Para quien desee conocer acerca de Trejos, he tenido la fortuna de coordinar dos dossiers dedicados a él: «Para recordar al Dr. Alfonso Trejos» (Esta Semana, 21-IV-89) y «En el centenario del Dr. Alfonso Trejos Willis» (La Revista, 3-XI-2021). En ambos tuve la colaboración de Chema, con los artículos «Semblanza del Dr. Alfonso Trejos Willis» y «El aporte del Dr. Trejos Willis a la investigación científica» en el primero de ellos, y «Alfonso Trejos Willis y el desarrollo de las ciencias biomédicas en Costa Rica» en el segundo. Debo decir que, a pesar de la distancia física, pues nunca he laborado en la UCR, sino primero en la UNA y después en el Centro Agronómico Tropical de Investigación y Enseñanza (CATIE), hurgar en la vida y la obra de Clorito y don Alfonso ha sido un motivo de reencuentro con Chema a lo largo de los años.

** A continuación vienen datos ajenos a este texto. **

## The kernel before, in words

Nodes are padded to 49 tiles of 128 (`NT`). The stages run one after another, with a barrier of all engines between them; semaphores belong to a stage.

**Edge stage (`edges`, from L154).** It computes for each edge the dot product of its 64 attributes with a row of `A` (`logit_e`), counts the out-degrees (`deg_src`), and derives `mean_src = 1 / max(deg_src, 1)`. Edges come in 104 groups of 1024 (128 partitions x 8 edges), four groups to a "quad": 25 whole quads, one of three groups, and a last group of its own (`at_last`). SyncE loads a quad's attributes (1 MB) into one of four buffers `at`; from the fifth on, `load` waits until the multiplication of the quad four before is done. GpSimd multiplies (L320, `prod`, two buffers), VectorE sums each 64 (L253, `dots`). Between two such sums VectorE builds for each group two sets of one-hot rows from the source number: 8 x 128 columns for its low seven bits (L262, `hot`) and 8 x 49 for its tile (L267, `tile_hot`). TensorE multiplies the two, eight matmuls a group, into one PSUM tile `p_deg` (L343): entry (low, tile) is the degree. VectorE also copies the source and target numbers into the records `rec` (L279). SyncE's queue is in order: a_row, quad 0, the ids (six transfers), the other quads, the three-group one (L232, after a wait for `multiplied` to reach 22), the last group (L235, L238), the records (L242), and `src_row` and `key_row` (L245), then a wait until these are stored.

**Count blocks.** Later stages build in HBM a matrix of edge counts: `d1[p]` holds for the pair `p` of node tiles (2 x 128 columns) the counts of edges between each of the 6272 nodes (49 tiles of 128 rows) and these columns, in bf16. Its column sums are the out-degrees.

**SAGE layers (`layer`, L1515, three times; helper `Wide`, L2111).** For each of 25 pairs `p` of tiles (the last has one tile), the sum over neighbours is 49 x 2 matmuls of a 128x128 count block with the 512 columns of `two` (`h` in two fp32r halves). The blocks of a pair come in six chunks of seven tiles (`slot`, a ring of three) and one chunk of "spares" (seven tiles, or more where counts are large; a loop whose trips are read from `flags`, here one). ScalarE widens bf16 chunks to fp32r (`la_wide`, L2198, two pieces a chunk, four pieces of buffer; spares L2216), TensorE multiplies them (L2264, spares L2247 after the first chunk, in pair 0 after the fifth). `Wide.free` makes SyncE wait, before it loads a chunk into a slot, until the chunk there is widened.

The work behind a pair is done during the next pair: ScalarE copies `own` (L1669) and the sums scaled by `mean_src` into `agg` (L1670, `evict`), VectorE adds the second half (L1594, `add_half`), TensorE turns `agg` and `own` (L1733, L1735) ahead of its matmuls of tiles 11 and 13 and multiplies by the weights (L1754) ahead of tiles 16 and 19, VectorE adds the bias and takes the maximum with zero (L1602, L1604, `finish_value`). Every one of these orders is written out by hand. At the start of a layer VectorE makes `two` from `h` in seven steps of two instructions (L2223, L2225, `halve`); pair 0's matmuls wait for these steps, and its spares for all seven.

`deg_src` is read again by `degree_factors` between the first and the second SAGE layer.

En realidad, a su manera, Chema es el heredero, a la vez que el promotor, de una inveterada tradición científica en el campo de la salud pública, con ciencia de alto calibre, pero también con sentido social, iniciada en 1914 por Clorito —acerca de quien Chema ha escrito también de manera abundante y esclarecedora— y prolongada por Trejos Willis, mentor de Chema. Es decir, como en una carrera de relevos, Chema es el portador de una estafeta de gran significado humano y patriótico, al hacer ciencia de relieve mundial, pero con aplicaciones a la realidad particular de Costa Rica y de otros países del «tercer mundo», porque las labores del Instituto Clodomiro Picado en cuanto a salvar vidas humanas, sobre todo en zonas rurales, sobrepasaron nuestras fronteras desde hace muchos años.

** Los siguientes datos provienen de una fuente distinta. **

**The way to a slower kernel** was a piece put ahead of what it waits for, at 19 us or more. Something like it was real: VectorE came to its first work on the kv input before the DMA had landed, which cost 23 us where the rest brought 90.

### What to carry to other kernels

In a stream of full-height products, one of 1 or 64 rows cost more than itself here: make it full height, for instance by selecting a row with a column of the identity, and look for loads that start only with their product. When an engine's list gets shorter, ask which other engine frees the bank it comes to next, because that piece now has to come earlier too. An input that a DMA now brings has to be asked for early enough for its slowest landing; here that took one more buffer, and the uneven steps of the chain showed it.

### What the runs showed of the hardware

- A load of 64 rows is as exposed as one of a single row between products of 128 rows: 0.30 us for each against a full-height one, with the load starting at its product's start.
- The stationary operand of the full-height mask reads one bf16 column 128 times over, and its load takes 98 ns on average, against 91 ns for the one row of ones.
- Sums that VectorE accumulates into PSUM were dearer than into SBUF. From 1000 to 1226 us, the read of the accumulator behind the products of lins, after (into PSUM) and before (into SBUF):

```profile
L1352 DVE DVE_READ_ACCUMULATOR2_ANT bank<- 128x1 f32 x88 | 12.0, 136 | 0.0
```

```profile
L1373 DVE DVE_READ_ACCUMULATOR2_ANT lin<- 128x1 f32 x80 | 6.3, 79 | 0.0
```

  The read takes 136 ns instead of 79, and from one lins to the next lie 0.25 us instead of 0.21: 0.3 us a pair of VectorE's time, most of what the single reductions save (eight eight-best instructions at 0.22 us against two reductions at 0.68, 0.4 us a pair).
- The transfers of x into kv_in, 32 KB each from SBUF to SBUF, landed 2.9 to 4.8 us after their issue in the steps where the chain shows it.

Ahora bien, al igual que sus dos predecesores, Chema no se ha encerrado y aislado en su laboratorio. De ninguna manera. Porque, además de las actividades de acción social que realiza el Instituto Clodomiro Picado —que él dirigió por varios años— para prevenir envenenamientos, o para contrarrestarlos con los sueros antiofídicos que producen, él se ha proyectado con escritos acerca del quehacer y la relación del científico con el mundo en que está inmerso. De ello dan fe varios artículos periodísticos, y especialmente Reflexiones desde la academia. Universidad, ciencia y sociedad (2021), un reciente libro de ensayos en el que con excelente pluma y sobrada lucidez Chema nos alerta sobre las visiones, desafíos, riesgos y avatares de las universidades públicas —hoy víctimas de la miopía de los gobernantes de turno— como entidades ideales para que, con libertad plena y sin apremios financieros, florezca el conocimiento a través de la investigación y el diálogo académico, así como en relación con las necesidades más sentidas de nuestro pueblo.

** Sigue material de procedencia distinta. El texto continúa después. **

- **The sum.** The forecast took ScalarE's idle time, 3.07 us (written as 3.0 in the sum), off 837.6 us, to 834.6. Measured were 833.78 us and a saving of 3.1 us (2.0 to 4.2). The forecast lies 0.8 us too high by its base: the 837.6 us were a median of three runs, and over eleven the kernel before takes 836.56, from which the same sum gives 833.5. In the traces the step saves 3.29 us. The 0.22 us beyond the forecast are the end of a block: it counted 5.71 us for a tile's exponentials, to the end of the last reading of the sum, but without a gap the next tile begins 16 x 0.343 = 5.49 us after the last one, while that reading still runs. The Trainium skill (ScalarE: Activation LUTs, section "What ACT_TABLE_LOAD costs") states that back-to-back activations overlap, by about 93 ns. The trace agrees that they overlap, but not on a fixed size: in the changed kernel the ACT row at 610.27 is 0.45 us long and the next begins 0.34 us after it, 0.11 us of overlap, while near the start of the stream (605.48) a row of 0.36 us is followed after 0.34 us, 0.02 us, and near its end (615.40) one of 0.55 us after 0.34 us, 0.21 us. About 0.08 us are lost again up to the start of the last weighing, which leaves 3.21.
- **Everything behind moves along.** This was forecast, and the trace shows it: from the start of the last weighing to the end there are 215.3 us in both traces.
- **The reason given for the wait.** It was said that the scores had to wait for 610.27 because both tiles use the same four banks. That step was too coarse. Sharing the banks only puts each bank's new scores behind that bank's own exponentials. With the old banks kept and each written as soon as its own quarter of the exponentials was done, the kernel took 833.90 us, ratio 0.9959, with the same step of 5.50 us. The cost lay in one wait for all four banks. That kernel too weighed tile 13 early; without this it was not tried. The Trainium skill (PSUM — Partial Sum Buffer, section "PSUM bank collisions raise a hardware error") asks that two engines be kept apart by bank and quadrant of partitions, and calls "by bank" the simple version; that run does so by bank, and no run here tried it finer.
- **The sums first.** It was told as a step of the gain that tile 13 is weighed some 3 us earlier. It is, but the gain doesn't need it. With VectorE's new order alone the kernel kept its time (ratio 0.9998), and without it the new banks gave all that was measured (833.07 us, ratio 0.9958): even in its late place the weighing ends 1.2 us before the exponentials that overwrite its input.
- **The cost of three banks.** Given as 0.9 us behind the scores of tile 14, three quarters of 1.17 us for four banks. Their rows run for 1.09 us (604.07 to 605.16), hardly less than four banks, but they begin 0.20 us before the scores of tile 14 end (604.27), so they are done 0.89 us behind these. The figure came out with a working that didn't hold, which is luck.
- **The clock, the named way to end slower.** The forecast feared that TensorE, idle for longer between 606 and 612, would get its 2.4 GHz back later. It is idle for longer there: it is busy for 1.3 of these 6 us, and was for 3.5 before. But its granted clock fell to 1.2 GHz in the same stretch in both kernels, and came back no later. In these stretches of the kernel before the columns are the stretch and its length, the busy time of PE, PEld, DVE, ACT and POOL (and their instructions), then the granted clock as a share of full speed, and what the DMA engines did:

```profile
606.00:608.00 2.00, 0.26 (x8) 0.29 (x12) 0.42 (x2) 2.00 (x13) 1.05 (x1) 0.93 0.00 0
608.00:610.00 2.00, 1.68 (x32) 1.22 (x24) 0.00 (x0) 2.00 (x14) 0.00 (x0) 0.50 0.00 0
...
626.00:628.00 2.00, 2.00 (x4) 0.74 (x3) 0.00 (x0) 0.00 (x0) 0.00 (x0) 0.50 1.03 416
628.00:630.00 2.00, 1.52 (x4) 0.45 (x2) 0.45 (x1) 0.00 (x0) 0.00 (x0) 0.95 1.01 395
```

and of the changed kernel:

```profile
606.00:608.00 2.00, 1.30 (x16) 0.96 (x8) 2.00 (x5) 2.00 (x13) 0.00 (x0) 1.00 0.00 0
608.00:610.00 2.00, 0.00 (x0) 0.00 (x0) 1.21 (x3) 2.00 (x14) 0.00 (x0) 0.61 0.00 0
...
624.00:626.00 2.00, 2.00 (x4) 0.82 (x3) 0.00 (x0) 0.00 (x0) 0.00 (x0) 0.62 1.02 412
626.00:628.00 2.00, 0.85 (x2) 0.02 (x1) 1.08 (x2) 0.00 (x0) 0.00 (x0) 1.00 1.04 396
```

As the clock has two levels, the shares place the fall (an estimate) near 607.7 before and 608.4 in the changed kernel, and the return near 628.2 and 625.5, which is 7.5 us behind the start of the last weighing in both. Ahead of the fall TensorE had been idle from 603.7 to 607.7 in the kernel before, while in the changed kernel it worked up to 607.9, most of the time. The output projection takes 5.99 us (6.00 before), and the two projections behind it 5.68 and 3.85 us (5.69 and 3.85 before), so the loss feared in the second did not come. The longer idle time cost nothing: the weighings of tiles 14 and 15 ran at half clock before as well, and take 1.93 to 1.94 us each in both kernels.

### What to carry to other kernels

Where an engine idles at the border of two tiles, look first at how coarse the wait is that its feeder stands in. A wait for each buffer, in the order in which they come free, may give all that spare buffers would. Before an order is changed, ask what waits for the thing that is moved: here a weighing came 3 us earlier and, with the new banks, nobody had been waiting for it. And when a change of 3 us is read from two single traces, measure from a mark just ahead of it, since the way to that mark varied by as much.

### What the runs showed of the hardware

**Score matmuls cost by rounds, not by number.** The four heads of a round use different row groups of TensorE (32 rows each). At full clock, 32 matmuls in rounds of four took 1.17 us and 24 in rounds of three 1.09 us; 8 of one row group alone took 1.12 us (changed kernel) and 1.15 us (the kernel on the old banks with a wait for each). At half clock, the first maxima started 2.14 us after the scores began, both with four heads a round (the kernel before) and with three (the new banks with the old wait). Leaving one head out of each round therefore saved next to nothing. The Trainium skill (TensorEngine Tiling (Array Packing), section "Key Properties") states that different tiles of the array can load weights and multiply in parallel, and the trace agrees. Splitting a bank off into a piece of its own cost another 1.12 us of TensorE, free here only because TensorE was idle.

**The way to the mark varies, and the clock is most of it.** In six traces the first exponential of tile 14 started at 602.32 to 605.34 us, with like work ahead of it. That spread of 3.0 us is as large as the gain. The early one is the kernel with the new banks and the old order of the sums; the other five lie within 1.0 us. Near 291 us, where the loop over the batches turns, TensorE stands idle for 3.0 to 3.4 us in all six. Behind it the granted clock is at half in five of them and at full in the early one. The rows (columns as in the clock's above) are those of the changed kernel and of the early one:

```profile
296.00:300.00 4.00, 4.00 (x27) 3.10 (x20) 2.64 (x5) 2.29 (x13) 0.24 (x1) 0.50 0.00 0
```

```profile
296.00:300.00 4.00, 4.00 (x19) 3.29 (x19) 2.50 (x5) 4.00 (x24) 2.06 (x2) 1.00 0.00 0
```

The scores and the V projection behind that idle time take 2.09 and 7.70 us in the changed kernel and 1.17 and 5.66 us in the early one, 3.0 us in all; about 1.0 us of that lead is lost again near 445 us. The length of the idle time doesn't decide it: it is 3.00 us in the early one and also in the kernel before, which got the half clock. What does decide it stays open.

Pienso que fue todo esto lo que el jurado del Magón valoró, aunque tal vez sin percatarse de que, al conceder el galardón a Chema, en realidad se honra una trayectoria que data de más de un siglo, vale decir, un tenue pero firme hilo conductor que enlaza a Clorito, don Alfonso y Chema, y que, por original, fecundo y prolongado, quizás sea único en América Latina.